Le silence peut être intimidant, mais il est souvent le lieu où Dieu nous parle le plus profondément. Je conseille souvent aux débutants une structure très simple pour leur heure : un premier temps d’action de grâce, un temps d’écoute de la Parole, un temps de demande et d’intercession, puis un temps de pur silence. Cette trame rejoint d’ailleurs les grandes formes de la prière quotidienne chrétienne, dont l’adoration est comme le cœur silencieux. Mais il ne faut pas en faire une mécanique : la prière devant le Saint-Sacrement n’a pas besoin d’être compliquée ; elle peut être aussi simple qu’un acte de foi, d’espérance et d’amour. L’essentiel est de se laisser aimer par le Christ et de répondre à cet amour par notre présence attentive. Même les distractions, même l’aridité, n’empêchent pas l’adoration d’être féconde : ce qui compte, c’est la fidélité du cœur.
Question : Quel est le lien entre l’adoration et la messe ?
Père Augustin Lemoine : L’adoration eucharistique prolonge et approfondit le mystère vécu à la messe. La messe est le sommet et la source de la vie chrétienne, où le sacrifice du Christ sur la croix est rendu présent et où nous recevons le Corps et le Sang du Seigneur. L’adoration nous permet de rester en présence de ce mystère, de le méditer et de l’intégrer plus profondément dans notre vie. Elle est une manière de rendre grâce pour le don de l’Eucharistie et de nous préparer à mieux vivre la communion sacramentelle.

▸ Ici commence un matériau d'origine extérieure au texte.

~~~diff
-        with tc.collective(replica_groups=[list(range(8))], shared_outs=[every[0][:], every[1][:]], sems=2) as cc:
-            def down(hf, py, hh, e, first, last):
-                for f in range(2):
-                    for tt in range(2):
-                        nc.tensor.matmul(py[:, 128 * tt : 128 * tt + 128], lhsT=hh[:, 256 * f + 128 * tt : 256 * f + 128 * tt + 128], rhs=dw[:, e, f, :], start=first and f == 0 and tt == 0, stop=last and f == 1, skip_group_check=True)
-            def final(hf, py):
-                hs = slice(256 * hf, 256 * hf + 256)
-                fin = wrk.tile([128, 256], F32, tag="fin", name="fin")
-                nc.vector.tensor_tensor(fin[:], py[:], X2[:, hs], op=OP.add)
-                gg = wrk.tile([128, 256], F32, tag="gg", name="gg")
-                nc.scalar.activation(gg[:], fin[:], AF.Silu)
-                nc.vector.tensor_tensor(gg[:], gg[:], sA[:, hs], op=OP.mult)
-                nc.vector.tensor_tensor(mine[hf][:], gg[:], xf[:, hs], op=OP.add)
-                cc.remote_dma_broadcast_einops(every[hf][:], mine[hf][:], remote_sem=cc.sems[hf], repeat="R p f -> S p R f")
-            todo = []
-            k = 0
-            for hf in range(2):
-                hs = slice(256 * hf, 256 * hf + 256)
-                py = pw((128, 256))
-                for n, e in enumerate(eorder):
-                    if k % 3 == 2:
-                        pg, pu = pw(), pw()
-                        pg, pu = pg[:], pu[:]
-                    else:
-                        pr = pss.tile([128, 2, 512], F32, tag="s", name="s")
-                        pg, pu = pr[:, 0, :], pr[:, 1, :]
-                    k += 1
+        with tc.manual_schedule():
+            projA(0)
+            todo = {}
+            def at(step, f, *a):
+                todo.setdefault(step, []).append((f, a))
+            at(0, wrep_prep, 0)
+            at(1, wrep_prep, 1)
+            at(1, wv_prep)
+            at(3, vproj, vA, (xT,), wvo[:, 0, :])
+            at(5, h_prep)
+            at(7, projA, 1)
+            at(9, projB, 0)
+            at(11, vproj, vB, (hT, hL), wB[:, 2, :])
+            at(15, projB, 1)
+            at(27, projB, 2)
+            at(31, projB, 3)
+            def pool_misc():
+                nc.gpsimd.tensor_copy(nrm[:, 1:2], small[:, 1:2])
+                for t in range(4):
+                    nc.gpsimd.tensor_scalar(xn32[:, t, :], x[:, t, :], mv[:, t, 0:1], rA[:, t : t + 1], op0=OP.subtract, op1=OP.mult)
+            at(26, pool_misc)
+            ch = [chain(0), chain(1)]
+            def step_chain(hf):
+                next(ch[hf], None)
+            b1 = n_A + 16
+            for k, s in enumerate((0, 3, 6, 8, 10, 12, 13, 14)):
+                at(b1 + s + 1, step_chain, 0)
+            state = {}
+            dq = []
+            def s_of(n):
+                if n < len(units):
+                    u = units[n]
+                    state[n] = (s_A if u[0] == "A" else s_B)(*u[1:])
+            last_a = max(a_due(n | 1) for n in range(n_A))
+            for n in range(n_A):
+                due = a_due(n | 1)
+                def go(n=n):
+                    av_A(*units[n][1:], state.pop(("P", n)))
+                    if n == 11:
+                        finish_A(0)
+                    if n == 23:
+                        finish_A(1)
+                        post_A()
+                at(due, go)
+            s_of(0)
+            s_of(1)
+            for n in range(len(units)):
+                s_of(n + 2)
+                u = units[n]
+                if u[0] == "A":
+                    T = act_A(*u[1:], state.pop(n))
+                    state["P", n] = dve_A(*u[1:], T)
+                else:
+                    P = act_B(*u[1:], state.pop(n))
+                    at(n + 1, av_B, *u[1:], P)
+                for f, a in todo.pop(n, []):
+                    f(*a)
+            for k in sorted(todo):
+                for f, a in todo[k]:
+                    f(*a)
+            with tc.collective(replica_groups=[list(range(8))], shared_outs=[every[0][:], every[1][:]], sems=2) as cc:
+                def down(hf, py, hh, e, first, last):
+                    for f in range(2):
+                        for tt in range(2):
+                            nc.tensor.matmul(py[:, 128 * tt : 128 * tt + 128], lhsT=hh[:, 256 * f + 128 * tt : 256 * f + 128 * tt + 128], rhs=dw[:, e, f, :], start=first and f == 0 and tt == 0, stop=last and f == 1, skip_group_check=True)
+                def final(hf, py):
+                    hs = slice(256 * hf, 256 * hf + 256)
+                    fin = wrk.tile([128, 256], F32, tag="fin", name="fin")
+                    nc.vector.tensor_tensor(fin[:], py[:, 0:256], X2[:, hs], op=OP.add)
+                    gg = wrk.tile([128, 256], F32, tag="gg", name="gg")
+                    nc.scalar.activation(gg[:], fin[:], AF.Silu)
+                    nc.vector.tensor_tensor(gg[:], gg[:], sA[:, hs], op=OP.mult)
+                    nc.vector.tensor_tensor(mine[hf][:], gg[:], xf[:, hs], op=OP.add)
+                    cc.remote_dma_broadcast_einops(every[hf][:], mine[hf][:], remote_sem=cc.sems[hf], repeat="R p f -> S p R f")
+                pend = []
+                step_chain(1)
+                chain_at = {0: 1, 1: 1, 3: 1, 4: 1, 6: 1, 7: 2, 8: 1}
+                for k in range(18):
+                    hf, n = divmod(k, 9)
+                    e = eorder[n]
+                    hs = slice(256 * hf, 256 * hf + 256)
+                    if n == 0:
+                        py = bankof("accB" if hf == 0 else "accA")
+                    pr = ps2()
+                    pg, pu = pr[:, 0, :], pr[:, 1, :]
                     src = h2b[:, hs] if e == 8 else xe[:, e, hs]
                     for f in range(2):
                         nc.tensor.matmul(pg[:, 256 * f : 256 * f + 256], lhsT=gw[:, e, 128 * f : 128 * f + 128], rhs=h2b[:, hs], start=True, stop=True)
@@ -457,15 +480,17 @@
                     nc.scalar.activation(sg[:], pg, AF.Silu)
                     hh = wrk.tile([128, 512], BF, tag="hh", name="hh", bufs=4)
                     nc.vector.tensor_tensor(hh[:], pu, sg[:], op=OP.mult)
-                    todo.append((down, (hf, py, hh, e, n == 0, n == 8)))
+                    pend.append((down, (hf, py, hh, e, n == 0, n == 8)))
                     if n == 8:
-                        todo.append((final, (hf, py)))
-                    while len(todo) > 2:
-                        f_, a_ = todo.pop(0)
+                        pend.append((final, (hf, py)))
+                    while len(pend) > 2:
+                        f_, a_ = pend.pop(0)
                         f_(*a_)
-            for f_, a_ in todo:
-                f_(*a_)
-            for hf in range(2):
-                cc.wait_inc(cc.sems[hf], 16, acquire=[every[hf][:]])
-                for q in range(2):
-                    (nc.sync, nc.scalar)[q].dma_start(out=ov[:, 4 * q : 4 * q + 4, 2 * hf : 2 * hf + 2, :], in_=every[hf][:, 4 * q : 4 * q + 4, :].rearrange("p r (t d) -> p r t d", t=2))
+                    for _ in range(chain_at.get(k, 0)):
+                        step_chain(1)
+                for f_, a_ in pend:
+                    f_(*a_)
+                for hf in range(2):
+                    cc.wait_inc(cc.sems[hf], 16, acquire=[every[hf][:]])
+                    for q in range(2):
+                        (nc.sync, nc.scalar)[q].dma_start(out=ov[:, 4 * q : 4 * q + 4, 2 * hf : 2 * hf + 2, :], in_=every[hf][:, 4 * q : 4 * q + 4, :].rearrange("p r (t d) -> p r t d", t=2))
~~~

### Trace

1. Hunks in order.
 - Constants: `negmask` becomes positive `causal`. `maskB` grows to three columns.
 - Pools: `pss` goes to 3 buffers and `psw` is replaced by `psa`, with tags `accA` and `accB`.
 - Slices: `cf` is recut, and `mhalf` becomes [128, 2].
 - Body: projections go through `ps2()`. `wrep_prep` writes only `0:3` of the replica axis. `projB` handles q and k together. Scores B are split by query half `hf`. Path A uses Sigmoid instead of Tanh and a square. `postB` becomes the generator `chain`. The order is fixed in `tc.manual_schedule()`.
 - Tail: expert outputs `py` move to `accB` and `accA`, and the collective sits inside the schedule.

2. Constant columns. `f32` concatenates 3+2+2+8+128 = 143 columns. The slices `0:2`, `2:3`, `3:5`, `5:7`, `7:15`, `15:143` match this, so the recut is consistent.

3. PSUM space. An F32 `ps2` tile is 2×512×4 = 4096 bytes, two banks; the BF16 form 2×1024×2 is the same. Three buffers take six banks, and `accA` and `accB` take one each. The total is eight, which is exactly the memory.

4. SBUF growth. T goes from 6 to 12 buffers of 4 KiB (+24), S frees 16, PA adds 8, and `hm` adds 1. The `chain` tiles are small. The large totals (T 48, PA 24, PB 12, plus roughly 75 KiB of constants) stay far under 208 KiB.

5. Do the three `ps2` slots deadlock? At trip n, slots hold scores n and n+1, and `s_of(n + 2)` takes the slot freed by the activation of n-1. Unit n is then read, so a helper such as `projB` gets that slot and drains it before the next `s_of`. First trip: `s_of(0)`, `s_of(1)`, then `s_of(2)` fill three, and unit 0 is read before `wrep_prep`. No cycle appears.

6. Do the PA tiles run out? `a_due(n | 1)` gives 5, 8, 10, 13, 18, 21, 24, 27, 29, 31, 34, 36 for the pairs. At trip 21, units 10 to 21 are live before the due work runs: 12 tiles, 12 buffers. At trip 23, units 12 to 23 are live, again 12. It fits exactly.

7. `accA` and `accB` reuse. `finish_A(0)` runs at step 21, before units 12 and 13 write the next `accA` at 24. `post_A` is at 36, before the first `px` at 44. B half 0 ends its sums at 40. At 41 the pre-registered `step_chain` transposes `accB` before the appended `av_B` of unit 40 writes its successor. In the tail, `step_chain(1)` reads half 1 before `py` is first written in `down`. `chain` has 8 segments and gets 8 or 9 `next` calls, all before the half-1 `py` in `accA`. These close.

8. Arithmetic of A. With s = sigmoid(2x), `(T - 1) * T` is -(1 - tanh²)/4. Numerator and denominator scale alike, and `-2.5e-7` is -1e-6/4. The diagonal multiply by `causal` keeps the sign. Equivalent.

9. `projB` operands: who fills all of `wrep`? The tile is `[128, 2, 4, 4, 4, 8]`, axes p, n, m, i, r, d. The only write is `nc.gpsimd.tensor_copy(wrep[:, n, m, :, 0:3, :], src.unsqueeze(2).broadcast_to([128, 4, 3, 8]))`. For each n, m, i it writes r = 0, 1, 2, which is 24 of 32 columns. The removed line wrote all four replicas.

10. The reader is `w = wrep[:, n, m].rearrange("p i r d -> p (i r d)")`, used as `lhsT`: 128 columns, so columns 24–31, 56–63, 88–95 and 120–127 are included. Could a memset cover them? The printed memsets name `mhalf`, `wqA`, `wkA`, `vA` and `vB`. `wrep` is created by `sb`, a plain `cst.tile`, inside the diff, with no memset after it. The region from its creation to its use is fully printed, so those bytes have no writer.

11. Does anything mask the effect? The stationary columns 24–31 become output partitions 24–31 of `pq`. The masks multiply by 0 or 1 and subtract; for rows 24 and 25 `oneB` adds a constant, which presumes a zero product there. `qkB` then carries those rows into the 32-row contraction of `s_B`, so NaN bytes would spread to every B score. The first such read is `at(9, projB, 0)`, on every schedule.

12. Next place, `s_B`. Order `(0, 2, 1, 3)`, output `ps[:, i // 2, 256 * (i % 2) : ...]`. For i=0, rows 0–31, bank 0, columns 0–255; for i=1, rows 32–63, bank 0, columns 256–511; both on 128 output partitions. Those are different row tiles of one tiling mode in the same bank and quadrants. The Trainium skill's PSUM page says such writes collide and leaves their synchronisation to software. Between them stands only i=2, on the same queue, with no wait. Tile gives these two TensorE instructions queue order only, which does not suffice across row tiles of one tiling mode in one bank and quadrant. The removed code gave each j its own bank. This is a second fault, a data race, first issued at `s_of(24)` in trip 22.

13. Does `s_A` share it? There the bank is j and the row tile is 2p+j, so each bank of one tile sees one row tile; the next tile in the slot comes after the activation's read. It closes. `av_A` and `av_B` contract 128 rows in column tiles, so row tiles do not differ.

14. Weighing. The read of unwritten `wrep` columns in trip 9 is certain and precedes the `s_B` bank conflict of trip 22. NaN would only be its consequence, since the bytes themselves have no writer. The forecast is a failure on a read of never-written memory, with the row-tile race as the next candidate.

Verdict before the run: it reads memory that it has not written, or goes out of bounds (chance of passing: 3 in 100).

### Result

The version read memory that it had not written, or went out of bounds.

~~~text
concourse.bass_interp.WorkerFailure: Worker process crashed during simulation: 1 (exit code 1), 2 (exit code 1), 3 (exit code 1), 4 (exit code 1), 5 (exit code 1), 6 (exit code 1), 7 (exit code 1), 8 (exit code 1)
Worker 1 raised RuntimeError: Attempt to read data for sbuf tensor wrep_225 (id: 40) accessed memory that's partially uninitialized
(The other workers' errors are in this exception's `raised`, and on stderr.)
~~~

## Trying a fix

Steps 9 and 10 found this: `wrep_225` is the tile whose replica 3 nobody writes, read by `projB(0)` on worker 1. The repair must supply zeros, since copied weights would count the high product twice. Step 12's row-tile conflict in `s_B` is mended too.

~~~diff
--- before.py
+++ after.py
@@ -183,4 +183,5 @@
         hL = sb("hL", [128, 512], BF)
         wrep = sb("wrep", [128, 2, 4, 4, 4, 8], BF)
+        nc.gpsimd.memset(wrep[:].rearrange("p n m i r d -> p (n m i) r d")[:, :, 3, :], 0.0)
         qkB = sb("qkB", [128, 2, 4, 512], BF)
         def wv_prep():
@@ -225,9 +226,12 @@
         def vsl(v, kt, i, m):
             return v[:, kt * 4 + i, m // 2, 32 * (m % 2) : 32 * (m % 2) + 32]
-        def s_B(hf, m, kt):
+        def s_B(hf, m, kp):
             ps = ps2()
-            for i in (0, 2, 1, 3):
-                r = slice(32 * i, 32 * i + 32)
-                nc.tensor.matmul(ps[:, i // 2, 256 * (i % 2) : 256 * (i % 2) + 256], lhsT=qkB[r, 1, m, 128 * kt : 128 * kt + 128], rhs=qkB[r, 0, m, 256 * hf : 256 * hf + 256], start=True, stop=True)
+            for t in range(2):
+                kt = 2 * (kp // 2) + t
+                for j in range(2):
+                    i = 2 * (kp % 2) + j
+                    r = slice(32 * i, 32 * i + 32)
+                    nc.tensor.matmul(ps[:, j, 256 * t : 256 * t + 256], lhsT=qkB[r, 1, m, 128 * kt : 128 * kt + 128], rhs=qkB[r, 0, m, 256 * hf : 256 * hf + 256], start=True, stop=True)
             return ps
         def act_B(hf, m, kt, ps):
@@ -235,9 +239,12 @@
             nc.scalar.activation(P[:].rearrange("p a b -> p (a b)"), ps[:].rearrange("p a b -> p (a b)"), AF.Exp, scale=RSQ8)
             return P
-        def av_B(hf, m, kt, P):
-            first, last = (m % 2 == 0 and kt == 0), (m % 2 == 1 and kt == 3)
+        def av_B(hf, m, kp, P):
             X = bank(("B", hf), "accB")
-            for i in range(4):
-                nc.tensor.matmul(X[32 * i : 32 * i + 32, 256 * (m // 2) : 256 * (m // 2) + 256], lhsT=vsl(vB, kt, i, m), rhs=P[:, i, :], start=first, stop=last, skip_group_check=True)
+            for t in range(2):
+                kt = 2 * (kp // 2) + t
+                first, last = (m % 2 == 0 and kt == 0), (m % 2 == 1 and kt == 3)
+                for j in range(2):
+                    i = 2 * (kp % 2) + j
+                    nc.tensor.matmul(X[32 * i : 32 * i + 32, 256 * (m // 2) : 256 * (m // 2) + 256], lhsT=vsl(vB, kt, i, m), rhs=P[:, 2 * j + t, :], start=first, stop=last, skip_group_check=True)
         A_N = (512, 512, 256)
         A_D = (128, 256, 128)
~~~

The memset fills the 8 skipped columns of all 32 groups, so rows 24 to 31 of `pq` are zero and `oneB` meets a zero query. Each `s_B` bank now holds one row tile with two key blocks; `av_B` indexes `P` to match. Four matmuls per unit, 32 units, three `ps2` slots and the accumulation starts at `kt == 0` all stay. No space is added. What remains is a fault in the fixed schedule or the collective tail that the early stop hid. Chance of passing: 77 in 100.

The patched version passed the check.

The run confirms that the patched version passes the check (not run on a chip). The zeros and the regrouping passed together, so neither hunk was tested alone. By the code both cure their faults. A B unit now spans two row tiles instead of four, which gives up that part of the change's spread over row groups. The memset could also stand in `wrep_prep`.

Il faut bien comprendre que l’adoration ne s’ajoute pas à la messe comme une dévotion concurrente : elle en découle et y ramène. On adore celui qu’on a reçu, et on désire mieux le recevoir ensuite. Comme le disait saint Jean-Paul II, l’adoration eucharistique prolonge et intensifie ce que nous avons vécu dans la célébration. Sans la messe, l’adoration n’aurait pas d’objet ; sans des temps d’adoration, la messe risque d’être vécue trop vite, sans le recueillement qu’elle mérite. Les deux respirent ensemble : la messe est l’acte, l’adoration en est la contemplation prolongée. C’est un temps de rencontre personnelle qui nous fortifie pour notre mission dans le monde, et nous renvoie vers nos frères le cœur transformé.
Question : L’adoration est-elle réservée aux croyants fervents ?
Père Augustin Lemoine : L’adoration eucharistique n’est pas réservée aux croyants fervents, bien au contraire. Elle est une invitation ouverte à tous ceux qui cherchent à rencontrer le Christ, quel que soit leur chemin spirituel. C’est un espace de rencontre profonde avec Dieu qui accueille chacun, dans sa diversité et ses questionnements. Bien sûr, ceux qui vivent une foi fervente y trouveront une source de renouvellement et de force. Mais pour ceux qui doutent ou qui sont en recherche, l’adoration peut être un lieu de paix et de découverte.
J’ai vu tant de personnes franchir le seuil de la chapelle par simple curiosité, ou poussées par une épreuve, et y trouver un apaisement qu’elles ne savaient pas nommer. Le simple fait de s’asseoir en silence devant le Saint-Sacrement peut ouvrir le cœur à de nouvelles perspectives et à une expérience tangible de l’amour de Dieu. On n’a pas besoin d’être saint pour adorer ; on adore précisément pour le devenir un peu plus. L’adoration est une école de prière et de silence, où chacun est invité à se laisser transformer par la présence du Christ, à son rythme, sans jugement. C’est sans doute pour cela qu’elle attire tant : devant l’hostie, personne n’est jugé, tous sont attendus.

Organisation et fruits spirituels de l’adoration
Question : Qu’est-ce que l’adoration perpétuelle ?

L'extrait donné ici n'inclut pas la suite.